Implikasi Sosial dan Budaya
Ungkapan "lacrima nihil citius arescit" juga memiliki
implikasi yang signifikan dalam konteks sosial dan budaya. Secara tradisional,
ungkapan ini mungkin mencerminkan sikap tertentu terhadap penderitaan dan
ekspresi emosi. Dalam beberapa budaya, terutama yang dipengaruhi oleh
Stoikisme, menunjukkan kesedihan secara terbuka mungkin dianggap sebagai tanda
kelemahan atau ketidakmampuan untuk mengendalikan diri. Air mata yang cepat
mengering bisa dilihat sebagai ideal yang diharapkan dari individu yang kuat
dan rasional, yang mampu mengatasi emosinya dengan cepat dan kembali ke keadaan
normal.
Di sisi lain, dalam budaya yang lebih kolektivis, seperti banyak budaya
di Asia, ungkapan ini mungkin ditafsirkan dengan cara yang berbeda. Dalam
konteks ini, air mata mungkin dianggap sebagai bagian penting dari proses
penyembuhan kolektif, di mana ekspresi kesedihan bersama-sama dianggap sebagai
cara untuk memperkuat ikatan sosial dan mendukung satu sama lain. Namun, bahkan
dalam konteks ini, ada pengakuan bahwa kesedihan tidak dapat bertahan
selamanya, dan proses pemulihan harus diikuti dengan kembalinya ke kehidupan
sehari-hari.
Selain itu, ungkapan ini juga dapat dikaitkan dengan kritik terhadap
ketidakpedulian sosial. Dalam masyarakat modern, di mana perhatian terhadap
penderitaan sering kali singkat dan dangkal, ungkapan ini bisa mengkritik
bagaimana masyarakat dengan cepat melupakan penderitaan orang lain setelah
peristiwa tragis berlalu. Dalam konteks ini, air mata yang cepat mengering bisa
menjadi simbol dari ketidakmampuan atau ketidakmauan masyarakat untuk
benar-benar peduli dan terlibat dalam penderitaan orang lain secara mendalam
dan berkelanjutan.
Referensi
1.
Seneca, L. A. (1917). Moral Letters to Lucilius.
2.
Ovid. (2004). Metamorphoses (A. D. Melville,
Trans.). Oxford University Press.
3.
Nussbaum, M. C. (1994). The Therapy of Desire:
Theory and Practice in Hellenistic Ethics. Princeton University Press.
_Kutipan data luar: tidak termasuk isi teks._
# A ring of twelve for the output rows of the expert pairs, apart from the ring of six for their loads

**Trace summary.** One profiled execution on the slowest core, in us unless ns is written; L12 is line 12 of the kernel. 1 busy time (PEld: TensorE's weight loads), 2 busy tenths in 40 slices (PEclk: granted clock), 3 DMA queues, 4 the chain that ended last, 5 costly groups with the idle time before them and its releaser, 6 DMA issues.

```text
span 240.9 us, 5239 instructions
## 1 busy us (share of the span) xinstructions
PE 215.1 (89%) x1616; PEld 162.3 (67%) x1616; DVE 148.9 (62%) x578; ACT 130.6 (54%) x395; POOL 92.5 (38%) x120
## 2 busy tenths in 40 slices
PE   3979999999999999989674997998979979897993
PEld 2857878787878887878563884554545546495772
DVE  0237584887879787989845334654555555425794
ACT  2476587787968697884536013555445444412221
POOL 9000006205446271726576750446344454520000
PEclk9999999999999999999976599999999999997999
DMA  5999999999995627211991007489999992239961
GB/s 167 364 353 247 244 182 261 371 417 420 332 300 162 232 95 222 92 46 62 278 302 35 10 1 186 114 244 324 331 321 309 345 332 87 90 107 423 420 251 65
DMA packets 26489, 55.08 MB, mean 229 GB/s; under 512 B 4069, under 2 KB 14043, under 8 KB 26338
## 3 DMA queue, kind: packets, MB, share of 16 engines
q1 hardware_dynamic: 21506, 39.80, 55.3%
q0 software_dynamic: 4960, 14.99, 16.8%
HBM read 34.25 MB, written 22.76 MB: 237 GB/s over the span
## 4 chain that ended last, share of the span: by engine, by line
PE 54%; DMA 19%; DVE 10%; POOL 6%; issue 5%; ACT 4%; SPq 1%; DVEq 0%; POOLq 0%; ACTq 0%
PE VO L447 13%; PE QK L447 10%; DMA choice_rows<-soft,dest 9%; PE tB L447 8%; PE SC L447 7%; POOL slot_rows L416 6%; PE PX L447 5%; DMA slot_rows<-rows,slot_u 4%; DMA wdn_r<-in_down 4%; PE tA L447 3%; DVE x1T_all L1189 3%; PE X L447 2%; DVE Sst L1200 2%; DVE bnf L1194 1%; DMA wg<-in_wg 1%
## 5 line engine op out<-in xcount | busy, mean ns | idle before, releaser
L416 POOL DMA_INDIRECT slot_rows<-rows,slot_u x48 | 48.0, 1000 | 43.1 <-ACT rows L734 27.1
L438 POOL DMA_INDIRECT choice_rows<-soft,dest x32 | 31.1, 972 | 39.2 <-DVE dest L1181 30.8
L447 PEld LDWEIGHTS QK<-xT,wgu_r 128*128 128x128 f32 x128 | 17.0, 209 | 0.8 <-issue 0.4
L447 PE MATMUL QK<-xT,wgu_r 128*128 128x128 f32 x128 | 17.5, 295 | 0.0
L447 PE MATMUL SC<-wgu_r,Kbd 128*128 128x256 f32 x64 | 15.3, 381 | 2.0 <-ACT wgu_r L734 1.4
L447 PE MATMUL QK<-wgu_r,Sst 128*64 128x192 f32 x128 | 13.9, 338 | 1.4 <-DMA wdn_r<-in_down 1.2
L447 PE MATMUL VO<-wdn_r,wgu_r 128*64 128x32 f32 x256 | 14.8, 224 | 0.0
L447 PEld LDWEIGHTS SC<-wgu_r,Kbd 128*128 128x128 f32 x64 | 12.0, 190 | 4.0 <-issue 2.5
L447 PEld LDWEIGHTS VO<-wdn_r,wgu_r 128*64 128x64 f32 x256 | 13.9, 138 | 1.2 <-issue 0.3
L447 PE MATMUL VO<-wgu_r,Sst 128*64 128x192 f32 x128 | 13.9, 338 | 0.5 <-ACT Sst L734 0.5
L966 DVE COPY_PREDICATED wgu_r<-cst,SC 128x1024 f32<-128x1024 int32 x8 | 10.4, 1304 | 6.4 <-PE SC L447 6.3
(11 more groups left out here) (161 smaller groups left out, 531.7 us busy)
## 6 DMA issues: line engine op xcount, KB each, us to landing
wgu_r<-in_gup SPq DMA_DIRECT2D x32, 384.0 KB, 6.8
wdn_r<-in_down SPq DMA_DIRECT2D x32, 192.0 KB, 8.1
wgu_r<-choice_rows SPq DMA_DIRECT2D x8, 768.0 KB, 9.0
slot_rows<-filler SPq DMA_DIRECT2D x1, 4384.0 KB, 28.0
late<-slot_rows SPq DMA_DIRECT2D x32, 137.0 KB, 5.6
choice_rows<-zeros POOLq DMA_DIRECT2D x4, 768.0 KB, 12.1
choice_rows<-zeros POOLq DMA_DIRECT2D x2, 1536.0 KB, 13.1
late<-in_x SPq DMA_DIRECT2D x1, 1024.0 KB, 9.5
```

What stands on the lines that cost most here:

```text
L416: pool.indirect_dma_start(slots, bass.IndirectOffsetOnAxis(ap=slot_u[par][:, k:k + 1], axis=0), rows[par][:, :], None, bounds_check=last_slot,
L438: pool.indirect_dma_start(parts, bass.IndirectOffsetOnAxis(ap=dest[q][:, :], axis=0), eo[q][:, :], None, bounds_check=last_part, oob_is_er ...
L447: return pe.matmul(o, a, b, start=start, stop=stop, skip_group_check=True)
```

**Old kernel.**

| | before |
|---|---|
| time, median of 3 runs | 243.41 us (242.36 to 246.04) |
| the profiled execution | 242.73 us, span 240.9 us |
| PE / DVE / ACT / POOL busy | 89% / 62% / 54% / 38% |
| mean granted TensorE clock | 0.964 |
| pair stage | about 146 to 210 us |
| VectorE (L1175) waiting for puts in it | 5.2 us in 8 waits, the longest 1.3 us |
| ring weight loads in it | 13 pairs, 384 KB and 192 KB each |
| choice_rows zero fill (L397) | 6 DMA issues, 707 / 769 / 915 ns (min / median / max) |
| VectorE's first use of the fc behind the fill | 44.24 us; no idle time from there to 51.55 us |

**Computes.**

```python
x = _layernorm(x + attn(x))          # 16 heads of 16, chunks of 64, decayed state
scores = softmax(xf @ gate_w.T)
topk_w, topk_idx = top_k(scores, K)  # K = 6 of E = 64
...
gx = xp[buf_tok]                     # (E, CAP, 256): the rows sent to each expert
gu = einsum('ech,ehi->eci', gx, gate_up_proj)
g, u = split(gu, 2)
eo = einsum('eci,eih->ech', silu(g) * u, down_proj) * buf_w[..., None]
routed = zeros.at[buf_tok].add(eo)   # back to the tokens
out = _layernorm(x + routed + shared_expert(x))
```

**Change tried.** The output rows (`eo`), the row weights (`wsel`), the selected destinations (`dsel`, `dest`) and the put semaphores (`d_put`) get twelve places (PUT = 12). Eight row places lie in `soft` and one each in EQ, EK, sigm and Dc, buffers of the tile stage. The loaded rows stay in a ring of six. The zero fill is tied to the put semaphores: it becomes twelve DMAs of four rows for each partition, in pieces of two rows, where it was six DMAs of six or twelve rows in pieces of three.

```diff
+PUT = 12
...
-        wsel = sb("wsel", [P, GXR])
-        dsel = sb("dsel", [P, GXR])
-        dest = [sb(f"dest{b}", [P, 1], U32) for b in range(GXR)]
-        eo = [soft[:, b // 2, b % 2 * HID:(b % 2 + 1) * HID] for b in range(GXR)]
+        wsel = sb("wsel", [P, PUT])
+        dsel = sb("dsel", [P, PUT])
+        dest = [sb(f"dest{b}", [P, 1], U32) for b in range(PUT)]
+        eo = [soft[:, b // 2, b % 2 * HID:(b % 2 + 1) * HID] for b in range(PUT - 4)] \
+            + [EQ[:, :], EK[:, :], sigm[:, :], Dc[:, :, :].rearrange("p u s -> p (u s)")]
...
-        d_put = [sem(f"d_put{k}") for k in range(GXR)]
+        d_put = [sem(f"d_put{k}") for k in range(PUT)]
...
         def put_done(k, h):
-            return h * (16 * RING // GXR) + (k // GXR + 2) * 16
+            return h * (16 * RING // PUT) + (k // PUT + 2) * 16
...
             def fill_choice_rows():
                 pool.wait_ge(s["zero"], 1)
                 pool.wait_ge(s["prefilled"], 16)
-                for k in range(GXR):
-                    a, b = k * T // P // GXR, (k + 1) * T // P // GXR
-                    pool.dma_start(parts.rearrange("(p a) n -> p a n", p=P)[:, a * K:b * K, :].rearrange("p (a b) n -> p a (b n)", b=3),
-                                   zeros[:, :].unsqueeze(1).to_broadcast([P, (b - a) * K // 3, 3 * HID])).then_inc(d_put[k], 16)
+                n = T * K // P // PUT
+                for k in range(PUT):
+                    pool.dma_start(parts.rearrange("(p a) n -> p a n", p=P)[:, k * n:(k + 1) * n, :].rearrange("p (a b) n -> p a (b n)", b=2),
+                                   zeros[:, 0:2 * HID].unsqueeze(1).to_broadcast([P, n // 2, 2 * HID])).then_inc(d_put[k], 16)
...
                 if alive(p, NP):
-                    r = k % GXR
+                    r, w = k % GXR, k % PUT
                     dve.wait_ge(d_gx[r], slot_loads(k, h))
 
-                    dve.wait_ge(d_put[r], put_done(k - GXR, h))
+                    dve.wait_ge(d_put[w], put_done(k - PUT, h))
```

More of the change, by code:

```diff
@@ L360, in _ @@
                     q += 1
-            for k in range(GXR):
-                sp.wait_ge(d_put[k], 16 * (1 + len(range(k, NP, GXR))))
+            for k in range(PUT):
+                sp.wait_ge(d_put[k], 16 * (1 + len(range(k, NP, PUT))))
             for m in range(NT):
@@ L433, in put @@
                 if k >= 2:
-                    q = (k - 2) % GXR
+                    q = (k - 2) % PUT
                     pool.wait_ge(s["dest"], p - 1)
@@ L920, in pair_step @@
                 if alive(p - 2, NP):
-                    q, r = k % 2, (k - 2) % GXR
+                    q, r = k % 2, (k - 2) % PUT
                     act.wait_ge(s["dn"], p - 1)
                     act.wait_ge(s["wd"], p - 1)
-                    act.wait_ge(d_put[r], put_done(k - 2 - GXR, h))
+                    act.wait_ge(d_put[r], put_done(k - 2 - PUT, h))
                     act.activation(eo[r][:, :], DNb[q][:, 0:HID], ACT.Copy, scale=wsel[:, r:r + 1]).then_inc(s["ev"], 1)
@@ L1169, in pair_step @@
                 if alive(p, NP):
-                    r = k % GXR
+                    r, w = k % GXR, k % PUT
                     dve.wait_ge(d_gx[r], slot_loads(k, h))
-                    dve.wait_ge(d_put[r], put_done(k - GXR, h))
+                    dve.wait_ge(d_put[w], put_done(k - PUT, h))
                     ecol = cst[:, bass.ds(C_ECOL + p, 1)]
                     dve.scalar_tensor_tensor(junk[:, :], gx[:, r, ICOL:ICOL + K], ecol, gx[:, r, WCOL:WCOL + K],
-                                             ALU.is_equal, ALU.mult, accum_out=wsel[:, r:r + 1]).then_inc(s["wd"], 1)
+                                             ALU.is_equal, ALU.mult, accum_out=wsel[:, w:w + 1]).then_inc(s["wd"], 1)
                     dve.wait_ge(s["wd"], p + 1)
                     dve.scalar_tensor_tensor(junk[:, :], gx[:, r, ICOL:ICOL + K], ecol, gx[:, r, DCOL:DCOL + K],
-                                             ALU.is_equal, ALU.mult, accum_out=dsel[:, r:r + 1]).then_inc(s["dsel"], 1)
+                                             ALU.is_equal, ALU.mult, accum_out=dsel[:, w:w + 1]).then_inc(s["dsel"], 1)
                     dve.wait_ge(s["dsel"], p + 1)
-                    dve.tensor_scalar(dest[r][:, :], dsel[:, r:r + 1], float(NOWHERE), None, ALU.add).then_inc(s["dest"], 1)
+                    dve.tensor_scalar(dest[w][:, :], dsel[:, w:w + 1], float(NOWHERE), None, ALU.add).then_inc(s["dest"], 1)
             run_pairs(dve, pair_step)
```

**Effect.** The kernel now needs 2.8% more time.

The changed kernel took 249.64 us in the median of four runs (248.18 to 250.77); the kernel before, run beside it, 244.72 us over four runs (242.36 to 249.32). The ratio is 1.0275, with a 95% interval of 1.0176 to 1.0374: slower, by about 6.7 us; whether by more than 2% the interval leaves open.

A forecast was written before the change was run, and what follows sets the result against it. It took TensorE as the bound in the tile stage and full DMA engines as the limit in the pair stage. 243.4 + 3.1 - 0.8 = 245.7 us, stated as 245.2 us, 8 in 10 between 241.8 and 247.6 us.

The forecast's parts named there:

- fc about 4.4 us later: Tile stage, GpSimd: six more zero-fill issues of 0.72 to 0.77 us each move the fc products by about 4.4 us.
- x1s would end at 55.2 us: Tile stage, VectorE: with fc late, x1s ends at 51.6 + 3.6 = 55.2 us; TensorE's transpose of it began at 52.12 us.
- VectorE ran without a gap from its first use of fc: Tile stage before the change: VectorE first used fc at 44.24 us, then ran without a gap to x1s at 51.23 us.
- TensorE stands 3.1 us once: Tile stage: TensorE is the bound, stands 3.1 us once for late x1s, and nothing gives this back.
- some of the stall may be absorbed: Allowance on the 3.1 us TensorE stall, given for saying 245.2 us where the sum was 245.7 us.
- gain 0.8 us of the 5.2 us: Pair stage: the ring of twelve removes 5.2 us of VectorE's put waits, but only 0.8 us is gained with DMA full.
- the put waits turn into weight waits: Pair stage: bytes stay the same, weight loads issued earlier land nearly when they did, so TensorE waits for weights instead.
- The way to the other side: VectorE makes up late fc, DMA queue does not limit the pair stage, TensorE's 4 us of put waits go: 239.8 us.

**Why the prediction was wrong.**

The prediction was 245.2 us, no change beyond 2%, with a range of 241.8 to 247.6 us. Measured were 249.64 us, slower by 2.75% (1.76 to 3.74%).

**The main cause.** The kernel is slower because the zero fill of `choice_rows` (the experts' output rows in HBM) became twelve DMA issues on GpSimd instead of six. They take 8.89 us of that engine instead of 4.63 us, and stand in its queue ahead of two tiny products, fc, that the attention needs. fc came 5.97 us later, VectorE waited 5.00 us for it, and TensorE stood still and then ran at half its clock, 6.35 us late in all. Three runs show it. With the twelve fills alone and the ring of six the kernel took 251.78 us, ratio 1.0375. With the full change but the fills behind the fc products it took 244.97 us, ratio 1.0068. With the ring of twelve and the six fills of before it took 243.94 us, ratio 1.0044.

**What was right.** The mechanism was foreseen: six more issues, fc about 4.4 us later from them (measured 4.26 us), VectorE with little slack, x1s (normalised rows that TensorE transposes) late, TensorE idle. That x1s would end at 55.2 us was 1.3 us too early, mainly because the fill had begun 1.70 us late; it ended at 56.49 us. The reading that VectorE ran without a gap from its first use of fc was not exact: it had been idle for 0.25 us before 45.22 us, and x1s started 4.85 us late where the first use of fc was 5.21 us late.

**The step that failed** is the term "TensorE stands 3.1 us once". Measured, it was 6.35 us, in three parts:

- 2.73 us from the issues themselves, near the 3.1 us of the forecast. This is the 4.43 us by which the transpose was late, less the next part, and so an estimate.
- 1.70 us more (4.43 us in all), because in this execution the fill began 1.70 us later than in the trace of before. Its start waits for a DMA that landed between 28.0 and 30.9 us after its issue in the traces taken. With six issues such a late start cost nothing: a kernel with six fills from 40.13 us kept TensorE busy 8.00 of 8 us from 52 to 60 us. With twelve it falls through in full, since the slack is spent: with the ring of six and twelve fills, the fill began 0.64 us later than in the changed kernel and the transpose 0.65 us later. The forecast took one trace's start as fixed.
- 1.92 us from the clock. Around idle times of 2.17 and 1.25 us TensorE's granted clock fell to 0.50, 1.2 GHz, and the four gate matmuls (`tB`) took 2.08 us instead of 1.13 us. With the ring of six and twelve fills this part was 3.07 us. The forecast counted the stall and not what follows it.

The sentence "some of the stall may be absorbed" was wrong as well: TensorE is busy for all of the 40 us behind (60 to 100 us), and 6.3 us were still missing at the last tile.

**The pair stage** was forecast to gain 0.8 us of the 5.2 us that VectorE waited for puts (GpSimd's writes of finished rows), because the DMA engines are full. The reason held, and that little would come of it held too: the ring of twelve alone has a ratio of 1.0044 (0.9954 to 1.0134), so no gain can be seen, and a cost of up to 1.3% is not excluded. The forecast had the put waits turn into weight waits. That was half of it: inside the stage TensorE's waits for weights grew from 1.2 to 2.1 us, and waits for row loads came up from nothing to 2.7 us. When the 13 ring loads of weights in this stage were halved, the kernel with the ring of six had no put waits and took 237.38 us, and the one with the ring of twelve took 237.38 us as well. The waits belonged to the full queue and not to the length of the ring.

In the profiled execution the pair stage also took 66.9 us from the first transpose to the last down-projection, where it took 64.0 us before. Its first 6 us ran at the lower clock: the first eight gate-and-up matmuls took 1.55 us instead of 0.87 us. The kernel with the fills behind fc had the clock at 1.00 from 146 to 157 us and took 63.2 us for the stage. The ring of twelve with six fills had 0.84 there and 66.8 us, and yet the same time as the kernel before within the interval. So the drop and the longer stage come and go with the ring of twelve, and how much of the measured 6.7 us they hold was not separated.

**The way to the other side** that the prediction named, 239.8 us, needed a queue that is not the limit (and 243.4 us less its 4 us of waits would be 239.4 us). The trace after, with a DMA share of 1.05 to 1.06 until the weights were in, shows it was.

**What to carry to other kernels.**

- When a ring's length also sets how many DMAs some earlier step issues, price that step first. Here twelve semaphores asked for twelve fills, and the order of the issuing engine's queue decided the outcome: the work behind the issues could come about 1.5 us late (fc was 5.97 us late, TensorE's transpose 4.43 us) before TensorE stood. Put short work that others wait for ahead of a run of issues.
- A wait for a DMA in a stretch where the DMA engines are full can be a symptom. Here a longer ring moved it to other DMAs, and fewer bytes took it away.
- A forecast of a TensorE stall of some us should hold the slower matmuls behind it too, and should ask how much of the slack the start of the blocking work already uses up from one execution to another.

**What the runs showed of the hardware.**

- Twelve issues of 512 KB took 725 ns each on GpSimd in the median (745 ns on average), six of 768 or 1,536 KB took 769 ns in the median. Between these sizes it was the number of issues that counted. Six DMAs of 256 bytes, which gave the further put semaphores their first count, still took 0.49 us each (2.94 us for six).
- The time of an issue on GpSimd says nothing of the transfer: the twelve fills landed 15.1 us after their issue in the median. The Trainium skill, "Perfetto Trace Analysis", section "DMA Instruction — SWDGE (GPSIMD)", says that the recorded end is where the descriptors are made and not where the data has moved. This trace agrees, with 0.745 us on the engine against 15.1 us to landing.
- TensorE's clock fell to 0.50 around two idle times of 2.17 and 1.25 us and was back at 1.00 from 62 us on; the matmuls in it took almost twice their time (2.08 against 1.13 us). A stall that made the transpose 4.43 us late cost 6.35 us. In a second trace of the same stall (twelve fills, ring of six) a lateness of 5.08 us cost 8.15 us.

4. Brickman, P., & Campbell, D. T. (1971). Hedonic
Relativism and Planning the Good Society. In M. H. Appley (Ed.), Adaptation
Level Theory: A Symposium (pp. 287-302). Academic Press.
5. Bonanno, G. A. (2004). Loss, trauma, and human
resilience: Have we underestimated the human capacity to thrive after extremely
aversive events? American Psychologist, 59(1), 20-28.
6.
Lazarus, R. S., & Folkman, S. (1984). Stress,
Appraisal, and Coping. Springer Publishing Company.